NEW DELHI: India has made significant progress in reducing poverty, with extreme poverty — measured at $2.15 per day in purchasing power parity (PPP) terms — falling from 16 per cent in 2011–12 to 2.3 per cent in 2022–23, according to the World Bank. The decline lifted 171 million people above the internationally comparable poverty line.
In a brief on poverty and equity, the multilateral lender noted that rural extreme poverty in India fell from 18.4 per cent to 2.8 per cent, while urban extreme poverty dropped from 10.7 per cent to 1.1 per cent during the same period. The rural-urban gap narrowed from 7.7 to 1.7 percentage points, translating to an annual decline of 16 per cent in this divide.
Applying the $3.65-per-day poverty line for lower-middle-income countries (LMIC), poverty fell from 61.8 per cent to 28.1 per cent, pulling 378 million people out of poverty. Rural poverty at the LMIC threshold dropped from 69 per cent to 32.5 per cent, while urban poverty declined from 43.5 per cent to 17.2 per cent. The rural-urban gap narrowed from 25 to 15 percentage points, reflecting a 7 per cent annual decline, the World Bank said.
The World Bank’s multidimensional poverty index (MPI), which includes extreme poverty but excludes nutrition and health deprivation, showed that non-monetary poverty declined from 53.8 per cent in 2005–06 to 16.4 per cent in 2019–21, and further to 15.5 per cent in 2022–23.
“Data on consumption is not comparable any more since the methodology has changed. There has to be focus on collecting data from independent sources such as Census, National Family Health Survey. All these issues raise questions (on poverty decline),” said N C Saxena, former secretary of the Planning Commission.
The World Bank said its poverty estimates for India are based on the 2011–12 Consumption Expenditure Survey (CES) and the 2022–23 Household Consumption Expenditure Survey. “Changes in questionnaire design, survey implementation, and sampling in the 2022–23 survey represent improvements but present challenges for making comparisons over time. Moreover, sampling and data limitations suggest that consumption inequality may be underestimated,” it noted.
India’s five most populous states — Uttar Pradesh, Maharashtra, Bihar, West Bengal, and Madhya Pradesh — accounted for 54 per cent of the country’s extreme poor in 2022–23 and 51 per cent of its multidimensionally poor in 2019–21. These states had contributed 65 per cent of the extreme poor in 2011–12 and drove two-thirds of the overall decline by 2022–23.

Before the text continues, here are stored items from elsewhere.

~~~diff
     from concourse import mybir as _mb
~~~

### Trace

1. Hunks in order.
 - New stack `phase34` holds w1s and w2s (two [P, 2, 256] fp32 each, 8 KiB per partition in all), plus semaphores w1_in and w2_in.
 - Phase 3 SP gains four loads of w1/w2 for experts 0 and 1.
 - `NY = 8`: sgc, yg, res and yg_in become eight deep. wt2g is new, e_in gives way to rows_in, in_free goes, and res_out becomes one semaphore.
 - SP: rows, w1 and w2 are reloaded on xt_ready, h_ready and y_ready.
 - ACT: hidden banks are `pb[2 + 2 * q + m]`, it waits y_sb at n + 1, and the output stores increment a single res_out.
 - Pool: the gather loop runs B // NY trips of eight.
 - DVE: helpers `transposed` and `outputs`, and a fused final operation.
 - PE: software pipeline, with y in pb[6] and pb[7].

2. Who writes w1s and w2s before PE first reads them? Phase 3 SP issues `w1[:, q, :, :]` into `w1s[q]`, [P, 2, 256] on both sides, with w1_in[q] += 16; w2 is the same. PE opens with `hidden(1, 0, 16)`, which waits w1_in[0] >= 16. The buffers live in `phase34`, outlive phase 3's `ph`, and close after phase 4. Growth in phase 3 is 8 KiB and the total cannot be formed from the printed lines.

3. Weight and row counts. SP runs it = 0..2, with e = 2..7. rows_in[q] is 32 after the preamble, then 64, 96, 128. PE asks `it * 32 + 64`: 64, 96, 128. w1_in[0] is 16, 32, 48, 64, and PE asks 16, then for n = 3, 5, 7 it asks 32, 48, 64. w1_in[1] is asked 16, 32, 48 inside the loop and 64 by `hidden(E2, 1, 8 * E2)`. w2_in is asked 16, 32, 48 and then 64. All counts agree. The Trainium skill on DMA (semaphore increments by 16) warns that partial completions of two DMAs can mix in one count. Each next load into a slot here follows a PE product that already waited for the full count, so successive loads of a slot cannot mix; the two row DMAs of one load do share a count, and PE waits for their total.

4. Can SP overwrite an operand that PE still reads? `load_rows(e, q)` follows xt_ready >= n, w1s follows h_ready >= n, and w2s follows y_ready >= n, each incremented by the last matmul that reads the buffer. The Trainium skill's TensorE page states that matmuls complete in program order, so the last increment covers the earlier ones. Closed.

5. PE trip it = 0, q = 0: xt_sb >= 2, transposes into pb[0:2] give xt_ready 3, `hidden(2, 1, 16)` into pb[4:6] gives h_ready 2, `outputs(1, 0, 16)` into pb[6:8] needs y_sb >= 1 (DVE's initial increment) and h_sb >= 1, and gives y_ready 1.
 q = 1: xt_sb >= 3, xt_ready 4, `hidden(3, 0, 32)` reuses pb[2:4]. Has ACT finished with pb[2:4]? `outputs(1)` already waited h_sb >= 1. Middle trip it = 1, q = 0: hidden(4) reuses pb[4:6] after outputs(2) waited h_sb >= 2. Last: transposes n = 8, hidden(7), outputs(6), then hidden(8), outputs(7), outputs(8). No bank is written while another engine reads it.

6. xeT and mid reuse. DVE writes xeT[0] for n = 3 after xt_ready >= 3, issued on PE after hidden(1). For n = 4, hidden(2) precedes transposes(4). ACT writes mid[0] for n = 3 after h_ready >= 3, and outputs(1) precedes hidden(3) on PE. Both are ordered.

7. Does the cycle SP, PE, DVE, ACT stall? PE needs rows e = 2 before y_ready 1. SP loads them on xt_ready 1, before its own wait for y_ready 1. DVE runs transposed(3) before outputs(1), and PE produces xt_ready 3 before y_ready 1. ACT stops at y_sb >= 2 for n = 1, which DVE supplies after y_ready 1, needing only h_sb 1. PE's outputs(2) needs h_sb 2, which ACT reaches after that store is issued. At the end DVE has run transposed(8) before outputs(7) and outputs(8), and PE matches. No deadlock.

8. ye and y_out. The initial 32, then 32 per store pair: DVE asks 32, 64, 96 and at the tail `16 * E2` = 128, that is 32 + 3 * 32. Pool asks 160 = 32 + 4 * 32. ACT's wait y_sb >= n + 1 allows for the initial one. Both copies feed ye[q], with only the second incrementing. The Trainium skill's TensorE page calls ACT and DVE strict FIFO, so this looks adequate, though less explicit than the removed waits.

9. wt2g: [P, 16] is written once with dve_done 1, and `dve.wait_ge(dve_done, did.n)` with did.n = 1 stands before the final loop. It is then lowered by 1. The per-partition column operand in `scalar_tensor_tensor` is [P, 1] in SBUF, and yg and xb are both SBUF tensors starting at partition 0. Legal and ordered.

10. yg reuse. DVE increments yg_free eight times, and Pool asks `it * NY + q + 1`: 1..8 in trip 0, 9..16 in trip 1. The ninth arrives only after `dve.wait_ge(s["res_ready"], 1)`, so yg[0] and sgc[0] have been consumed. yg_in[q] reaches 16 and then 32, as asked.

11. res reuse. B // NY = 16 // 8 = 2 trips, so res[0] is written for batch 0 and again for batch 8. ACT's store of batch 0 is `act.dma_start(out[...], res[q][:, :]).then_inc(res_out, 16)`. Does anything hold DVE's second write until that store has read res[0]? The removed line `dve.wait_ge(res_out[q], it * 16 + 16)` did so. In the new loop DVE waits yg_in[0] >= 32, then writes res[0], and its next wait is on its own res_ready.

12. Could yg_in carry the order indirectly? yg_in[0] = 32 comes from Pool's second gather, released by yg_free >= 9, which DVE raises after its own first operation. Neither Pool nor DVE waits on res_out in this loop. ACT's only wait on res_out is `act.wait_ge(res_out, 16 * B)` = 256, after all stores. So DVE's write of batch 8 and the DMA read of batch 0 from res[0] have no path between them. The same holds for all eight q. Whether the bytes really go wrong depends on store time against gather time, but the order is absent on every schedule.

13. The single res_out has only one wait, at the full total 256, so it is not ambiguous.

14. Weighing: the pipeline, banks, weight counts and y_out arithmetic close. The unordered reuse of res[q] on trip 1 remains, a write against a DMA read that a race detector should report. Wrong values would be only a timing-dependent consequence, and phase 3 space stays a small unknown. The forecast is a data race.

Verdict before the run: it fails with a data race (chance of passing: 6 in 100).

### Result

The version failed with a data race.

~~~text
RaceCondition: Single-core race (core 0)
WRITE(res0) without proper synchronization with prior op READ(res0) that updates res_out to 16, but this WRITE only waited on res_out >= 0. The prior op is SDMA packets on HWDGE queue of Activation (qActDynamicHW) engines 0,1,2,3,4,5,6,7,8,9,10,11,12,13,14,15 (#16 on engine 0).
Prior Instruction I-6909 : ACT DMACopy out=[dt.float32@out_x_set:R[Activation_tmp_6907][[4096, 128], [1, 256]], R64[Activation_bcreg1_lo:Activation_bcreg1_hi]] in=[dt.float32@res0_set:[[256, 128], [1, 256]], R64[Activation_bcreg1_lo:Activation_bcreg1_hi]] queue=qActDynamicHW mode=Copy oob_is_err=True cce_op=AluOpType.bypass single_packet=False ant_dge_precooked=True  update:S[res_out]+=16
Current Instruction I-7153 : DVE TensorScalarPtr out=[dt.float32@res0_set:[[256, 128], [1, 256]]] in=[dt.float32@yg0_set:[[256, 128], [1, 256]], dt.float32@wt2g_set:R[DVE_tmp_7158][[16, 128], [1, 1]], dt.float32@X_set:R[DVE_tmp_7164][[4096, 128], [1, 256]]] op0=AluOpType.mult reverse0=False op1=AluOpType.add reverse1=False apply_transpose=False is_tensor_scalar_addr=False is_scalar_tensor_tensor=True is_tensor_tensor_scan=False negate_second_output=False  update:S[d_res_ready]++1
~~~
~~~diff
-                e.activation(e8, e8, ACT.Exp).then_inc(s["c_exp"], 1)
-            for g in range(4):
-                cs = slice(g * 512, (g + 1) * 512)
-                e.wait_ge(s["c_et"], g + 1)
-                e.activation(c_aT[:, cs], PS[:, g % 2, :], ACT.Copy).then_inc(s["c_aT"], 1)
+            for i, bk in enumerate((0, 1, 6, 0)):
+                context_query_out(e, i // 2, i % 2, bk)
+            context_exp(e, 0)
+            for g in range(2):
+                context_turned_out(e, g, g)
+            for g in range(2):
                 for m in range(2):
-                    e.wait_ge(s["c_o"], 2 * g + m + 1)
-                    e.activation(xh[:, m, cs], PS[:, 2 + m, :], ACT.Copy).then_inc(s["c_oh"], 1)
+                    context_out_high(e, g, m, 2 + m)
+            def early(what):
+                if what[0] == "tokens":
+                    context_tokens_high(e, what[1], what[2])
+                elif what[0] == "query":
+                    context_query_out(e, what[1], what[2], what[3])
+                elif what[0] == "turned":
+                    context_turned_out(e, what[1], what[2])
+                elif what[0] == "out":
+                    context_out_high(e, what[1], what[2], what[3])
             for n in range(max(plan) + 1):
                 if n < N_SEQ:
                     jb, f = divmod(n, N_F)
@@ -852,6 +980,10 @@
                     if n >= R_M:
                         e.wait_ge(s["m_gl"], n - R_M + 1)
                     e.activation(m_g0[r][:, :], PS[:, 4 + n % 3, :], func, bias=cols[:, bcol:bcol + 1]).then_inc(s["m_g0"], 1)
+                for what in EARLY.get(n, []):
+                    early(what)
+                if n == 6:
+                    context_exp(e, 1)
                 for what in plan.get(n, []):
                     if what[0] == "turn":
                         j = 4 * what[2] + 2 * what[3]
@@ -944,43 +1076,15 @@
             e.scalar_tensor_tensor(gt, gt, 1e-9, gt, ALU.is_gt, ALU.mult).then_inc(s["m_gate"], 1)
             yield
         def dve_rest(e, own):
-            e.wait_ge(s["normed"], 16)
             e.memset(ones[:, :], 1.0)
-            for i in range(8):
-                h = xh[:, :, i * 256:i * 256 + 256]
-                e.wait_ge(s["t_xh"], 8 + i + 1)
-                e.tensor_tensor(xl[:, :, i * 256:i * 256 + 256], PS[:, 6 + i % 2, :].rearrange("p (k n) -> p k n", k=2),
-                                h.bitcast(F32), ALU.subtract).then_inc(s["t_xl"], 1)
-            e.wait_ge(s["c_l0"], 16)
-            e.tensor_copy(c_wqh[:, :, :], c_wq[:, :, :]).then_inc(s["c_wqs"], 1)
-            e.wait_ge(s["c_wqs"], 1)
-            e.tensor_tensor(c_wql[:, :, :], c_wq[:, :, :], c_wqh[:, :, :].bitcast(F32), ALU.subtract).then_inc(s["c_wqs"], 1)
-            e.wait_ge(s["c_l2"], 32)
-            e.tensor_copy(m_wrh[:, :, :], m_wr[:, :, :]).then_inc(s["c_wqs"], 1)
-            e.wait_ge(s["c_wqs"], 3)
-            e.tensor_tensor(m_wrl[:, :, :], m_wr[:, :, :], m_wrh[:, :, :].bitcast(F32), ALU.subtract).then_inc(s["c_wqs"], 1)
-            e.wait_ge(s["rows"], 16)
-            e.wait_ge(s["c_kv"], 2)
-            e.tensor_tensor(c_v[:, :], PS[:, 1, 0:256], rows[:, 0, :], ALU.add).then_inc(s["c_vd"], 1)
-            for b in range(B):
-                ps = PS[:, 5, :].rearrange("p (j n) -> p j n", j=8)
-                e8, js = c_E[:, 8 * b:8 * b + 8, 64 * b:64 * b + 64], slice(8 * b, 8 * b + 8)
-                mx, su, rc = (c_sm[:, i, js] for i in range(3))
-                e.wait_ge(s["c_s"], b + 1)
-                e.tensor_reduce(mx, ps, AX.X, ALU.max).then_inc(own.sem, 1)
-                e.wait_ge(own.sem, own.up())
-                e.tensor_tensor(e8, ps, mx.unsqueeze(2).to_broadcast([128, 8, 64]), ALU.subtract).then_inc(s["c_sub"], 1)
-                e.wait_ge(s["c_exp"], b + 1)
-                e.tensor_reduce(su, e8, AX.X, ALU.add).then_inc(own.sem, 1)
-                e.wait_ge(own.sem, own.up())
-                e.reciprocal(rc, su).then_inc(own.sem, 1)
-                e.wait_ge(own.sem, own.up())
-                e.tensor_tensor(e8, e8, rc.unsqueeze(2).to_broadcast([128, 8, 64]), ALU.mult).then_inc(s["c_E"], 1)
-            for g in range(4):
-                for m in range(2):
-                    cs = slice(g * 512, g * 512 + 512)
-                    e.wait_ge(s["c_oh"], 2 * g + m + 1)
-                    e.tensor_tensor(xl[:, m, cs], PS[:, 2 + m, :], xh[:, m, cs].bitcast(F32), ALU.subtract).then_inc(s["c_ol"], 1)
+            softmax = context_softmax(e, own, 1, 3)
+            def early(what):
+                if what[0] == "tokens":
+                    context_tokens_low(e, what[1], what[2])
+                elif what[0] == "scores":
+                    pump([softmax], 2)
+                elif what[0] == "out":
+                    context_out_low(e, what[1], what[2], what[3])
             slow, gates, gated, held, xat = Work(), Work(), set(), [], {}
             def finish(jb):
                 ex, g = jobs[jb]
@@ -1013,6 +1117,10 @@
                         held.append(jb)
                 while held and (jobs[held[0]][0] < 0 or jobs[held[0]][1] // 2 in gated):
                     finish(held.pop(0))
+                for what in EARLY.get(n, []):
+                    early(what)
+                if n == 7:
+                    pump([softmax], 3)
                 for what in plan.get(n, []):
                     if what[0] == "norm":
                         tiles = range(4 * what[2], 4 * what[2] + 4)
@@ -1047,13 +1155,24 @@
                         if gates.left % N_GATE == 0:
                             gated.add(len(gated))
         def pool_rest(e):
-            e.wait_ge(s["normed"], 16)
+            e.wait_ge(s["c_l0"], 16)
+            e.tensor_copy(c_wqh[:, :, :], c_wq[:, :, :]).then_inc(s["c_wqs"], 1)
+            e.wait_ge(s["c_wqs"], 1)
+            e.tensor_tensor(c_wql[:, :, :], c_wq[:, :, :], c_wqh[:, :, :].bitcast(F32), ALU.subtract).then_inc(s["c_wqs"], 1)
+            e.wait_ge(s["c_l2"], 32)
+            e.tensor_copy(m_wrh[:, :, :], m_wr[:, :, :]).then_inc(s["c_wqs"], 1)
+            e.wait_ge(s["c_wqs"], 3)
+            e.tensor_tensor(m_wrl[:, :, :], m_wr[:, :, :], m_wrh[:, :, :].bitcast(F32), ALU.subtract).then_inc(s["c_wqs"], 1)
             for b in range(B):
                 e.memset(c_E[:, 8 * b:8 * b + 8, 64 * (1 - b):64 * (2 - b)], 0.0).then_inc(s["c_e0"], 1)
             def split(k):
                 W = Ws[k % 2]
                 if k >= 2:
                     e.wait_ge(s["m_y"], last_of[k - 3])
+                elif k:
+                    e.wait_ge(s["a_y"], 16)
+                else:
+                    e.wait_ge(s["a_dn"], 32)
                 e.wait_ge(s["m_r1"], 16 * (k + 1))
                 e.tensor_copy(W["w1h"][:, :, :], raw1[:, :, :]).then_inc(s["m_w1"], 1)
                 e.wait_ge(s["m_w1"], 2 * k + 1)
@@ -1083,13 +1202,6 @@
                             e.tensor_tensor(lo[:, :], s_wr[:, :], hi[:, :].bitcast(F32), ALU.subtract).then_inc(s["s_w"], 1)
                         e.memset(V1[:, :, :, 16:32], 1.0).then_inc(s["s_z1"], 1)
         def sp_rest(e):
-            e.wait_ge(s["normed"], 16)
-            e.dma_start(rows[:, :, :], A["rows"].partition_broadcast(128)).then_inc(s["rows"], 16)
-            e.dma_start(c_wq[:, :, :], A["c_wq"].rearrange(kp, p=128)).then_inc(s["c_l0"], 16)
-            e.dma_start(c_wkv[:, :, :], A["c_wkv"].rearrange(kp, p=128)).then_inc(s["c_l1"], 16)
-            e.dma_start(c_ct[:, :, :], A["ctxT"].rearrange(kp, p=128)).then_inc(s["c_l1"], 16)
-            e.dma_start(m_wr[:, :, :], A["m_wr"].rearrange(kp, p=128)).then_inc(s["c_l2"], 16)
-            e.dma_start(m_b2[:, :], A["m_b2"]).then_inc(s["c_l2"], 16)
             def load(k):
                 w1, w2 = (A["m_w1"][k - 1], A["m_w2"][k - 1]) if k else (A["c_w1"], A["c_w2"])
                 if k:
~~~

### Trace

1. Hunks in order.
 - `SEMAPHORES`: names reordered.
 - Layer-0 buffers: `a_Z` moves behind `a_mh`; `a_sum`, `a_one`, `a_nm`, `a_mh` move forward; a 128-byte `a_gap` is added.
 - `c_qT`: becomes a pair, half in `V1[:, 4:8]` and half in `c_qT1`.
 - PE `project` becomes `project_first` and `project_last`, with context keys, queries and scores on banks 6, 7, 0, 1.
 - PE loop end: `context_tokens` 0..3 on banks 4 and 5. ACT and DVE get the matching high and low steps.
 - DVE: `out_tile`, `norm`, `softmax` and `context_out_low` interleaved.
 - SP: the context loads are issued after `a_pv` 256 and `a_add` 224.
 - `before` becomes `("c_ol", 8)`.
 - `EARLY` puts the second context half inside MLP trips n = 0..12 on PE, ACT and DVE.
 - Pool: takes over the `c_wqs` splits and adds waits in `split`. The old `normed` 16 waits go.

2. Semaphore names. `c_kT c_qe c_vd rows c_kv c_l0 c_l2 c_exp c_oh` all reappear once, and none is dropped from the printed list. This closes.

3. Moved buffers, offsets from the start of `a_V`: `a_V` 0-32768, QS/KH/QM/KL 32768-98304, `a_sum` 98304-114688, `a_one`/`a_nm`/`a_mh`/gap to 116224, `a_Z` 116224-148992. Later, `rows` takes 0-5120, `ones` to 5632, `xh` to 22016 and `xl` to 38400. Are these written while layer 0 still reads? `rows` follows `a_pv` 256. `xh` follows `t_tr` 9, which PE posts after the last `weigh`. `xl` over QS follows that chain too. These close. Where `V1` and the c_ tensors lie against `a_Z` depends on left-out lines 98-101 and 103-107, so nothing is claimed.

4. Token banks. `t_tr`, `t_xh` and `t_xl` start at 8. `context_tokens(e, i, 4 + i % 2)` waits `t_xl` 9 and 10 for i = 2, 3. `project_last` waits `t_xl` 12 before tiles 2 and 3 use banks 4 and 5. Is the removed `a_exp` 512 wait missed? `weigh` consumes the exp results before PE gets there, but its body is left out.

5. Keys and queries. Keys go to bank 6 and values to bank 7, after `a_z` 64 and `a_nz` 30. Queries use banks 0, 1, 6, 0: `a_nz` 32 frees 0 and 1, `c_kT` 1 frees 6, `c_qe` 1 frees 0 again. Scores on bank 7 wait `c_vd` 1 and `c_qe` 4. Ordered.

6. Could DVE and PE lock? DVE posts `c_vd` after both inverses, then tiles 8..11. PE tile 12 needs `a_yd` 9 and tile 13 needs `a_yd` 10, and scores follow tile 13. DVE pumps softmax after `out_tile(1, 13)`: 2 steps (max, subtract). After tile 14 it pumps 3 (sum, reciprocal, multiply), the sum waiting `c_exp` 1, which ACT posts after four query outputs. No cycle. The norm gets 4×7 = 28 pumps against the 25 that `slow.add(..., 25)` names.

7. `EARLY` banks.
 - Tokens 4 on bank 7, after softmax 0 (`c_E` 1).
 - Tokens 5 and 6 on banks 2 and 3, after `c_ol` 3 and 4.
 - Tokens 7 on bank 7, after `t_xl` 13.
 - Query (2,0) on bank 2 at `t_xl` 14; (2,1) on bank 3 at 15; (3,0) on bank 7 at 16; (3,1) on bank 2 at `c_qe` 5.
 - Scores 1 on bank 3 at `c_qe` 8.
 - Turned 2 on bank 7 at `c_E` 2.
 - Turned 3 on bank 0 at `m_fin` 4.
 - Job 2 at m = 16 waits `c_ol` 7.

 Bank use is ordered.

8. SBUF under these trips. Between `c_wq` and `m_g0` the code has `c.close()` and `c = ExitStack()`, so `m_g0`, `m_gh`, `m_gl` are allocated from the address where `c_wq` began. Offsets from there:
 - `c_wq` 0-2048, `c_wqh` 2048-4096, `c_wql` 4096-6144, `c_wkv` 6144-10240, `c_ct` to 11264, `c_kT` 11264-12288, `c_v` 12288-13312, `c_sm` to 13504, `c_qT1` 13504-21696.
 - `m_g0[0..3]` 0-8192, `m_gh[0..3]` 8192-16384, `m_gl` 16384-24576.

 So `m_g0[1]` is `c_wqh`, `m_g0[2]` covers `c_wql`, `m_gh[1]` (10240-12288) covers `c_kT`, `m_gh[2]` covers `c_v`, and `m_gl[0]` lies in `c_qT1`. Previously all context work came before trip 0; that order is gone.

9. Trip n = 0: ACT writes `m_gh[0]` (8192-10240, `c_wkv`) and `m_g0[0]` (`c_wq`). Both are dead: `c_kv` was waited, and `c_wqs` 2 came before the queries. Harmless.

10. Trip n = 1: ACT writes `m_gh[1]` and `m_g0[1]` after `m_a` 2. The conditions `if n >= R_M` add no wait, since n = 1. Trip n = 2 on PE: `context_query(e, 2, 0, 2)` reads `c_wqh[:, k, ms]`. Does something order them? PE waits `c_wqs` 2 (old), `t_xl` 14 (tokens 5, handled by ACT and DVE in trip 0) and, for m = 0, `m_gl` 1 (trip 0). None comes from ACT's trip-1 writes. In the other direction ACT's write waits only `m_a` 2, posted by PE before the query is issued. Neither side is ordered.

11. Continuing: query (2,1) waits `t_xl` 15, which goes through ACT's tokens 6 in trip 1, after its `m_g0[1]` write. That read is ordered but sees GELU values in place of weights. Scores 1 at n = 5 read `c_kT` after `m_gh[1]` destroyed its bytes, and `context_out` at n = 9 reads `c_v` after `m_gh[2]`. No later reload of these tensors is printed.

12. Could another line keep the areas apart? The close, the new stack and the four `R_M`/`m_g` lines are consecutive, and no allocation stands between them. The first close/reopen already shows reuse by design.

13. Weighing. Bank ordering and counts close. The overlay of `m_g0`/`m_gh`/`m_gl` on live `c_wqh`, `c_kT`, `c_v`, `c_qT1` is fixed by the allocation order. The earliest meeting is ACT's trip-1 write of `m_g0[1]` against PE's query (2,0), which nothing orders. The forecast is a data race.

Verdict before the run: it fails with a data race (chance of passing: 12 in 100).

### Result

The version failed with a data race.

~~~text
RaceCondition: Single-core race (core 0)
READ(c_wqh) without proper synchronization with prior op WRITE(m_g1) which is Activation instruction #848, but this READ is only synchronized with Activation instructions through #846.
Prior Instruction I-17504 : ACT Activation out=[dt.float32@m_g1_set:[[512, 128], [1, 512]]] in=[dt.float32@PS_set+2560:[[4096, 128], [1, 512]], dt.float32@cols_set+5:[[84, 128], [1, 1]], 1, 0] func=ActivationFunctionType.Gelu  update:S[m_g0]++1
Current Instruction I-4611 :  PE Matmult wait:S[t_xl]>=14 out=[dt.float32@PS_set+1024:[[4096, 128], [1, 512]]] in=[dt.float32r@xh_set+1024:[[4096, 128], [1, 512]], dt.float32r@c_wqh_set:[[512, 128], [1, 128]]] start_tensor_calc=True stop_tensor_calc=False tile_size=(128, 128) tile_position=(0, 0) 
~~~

Poverty estimates will change with revisions to international poverty lines and the adoption of 2021 PPPs, the Bank said. “Under a revised extreme poverty threshold of $3 per day and a lower-middle-income line of $4.20 per day, the 2022–23 poverty rates would be adjusted to 5.3 per cent and 23.9 per cent, respectively,” it added.
The report also flagged persistent wage disparities in India. In 2023–24, the median earnings of the top 10 per cent were 13 times higher than those of the bottom 10 per cent. While India’s consumption-based Gini index improved from 28.8 in 2011–12 to 25.5 in 2022–23, the Bank said inequality may still be underestimated due to data limitations. The World Inequality Database indicated income inequality has risen, with the Gini coefficient climbing from 52 in 2004 to 62 in 2023.
On employment, the World Bank brief said youth unemployment stands at 13.3 per cent, rising to 29 per cent among tertiary-educated graduates. Only 23 per cent of non-farm paid jobs are formal, while most agricultural employment remains informal. Self-employment is on the rise, particularly among rural workers and women. Despite a female employment rate of 31 per cent, gender disparities persist, with 234 million more men in paid employment.
The report noted, however, that since 2021–22, employment growth has outpaced the expansion of the working-age population.